A few days ago in a post titled ‘Bubble Meds, Anyone?,‘ I stated that I detest anti-depressant medications. I got several rather obnoxious comments about this (which I have been deleted, because I don’t want hate here), all telling me how evil and stupid I am to not recognize the wonders that are done by these medications. One commenter even compared me to Tom Cruise ranting on Oprah!
Let me say right now that the only similarities between Tom Cruise & I are height. And a sofa.
Anti-depressants, and medications as a whole, are a good thing. I know lots of folks whose lives are vastly improved by their blend of prescription drugs. Heck, if it weren’t for the varied anti-seizure meds I’ve been on since I was 16, I’d not be able to function. It’s quite possible that without those medications I’d be dead now. These medications save lives. I know that.
My issue with anti-depressants in the past has been simply that I’ve not yet found one that works for me. And of course, I want the quick fix. I’m not a patient person when it comes to medications–I want my pain-killers & cough syrups to work NOW!!! When the happy pills didn’t make me happy as soon as I swallowed, well, I gave up. I was young, I had time to wait for the bad feelings to go away. It wasn’t a matter of strength, so much as patience & time.

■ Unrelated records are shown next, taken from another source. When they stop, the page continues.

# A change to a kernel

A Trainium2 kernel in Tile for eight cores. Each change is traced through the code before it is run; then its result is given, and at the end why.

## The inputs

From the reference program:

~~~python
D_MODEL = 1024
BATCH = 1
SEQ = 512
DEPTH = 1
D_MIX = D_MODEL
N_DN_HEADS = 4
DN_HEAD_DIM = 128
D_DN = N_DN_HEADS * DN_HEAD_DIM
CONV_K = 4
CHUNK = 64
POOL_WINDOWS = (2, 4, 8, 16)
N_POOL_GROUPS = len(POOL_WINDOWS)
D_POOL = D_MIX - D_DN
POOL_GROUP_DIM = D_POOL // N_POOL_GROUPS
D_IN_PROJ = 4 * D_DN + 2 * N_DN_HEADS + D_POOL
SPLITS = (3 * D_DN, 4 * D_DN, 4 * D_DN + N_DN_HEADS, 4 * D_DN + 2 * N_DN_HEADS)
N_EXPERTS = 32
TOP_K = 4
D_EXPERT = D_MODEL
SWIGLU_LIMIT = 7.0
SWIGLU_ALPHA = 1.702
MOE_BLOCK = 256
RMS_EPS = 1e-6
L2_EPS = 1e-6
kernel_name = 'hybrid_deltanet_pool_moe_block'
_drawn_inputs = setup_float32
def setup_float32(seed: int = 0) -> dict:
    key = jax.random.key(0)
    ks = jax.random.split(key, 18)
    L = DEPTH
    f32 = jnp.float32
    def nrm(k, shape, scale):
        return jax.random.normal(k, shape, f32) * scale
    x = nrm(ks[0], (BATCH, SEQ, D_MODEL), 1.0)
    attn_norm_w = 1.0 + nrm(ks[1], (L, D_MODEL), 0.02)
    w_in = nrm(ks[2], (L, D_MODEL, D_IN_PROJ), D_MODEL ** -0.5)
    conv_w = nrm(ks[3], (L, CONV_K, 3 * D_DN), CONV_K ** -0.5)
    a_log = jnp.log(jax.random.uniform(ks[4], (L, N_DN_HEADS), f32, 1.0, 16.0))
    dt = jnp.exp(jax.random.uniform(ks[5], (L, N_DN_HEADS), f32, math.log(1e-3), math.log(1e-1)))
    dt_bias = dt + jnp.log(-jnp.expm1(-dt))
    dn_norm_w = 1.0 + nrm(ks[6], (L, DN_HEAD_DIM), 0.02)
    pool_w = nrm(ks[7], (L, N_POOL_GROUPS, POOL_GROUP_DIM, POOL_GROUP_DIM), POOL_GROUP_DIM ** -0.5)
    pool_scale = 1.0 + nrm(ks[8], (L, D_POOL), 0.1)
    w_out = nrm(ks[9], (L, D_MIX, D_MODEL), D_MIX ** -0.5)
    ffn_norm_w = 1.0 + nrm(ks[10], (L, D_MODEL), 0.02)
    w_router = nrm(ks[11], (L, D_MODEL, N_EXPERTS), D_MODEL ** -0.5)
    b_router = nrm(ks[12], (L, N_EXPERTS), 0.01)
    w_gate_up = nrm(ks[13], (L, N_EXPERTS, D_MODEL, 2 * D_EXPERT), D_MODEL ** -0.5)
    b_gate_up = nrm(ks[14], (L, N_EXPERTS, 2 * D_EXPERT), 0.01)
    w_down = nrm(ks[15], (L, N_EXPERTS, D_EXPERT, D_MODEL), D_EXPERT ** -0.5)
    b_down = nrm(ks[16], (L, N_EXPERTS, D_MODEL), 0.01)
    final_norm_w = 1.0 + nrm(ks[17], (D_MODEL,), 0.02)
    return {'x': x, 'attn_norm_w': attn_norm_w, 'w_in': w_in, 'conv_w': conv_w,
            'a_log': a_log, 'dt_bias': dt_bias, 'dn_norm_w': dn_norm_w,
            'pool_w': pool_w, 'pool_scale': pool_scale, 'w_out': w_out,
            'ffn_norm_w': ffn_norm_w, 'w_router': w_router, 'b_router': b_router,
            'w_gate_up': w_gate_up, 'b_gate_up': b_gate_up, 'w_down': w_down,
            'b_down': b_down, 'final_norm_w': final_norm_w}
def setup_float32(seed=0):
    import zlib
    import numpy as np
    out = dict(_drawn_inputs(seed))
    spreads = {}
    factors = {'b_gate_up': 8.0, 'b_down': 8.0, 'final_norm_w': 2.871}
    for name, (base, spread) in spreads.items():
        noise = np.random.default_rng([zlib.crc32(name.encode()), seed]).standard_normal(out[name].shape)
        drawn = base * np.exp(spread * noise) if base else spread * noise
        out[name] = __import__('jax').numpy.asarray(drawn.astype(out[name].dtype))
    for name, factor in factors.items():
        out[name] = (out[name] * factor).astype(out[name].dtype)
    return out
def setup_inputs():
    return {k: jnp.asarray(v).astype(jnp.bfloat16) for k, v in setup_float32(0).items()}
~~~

I’m not that young anymore. Many, many things have changed since the last time I had an episode of major depression. Back then I was living with my parents, I had no one depending on me for anything, my health was much better, and my stress level was lower. Now I’m living with my fiance and we are trying to start a business, my health is not good (although my seizures are controlled!), I’m in charge of a household. (Yes, I am!)
Stress, well, stress is high. My best friend, Michele, who just came through breast cancer with a smile on her face has been sick for the last few months. Two weeks ago they found Stage Four cancer in her bone marrow, the bones on her back, and a spot on her lungs. She began chemo last week. I want to be there holding her hand right now, but don’t have the money for my passport, much less a plane ticket to Toronto, where she lives. (Her mom is there, so she has help.) But can you understand why my stress level just flew up?
Anyway. My point is that I do not have anything against these medications or the people who take them. I’m not looking for a quick fix this time; I’m willing to be patient.
But if Tom Cruise shows up, telling me all I need are vitamins & exercise to fix my depression, there’s gonna be one less Scientologist in the world.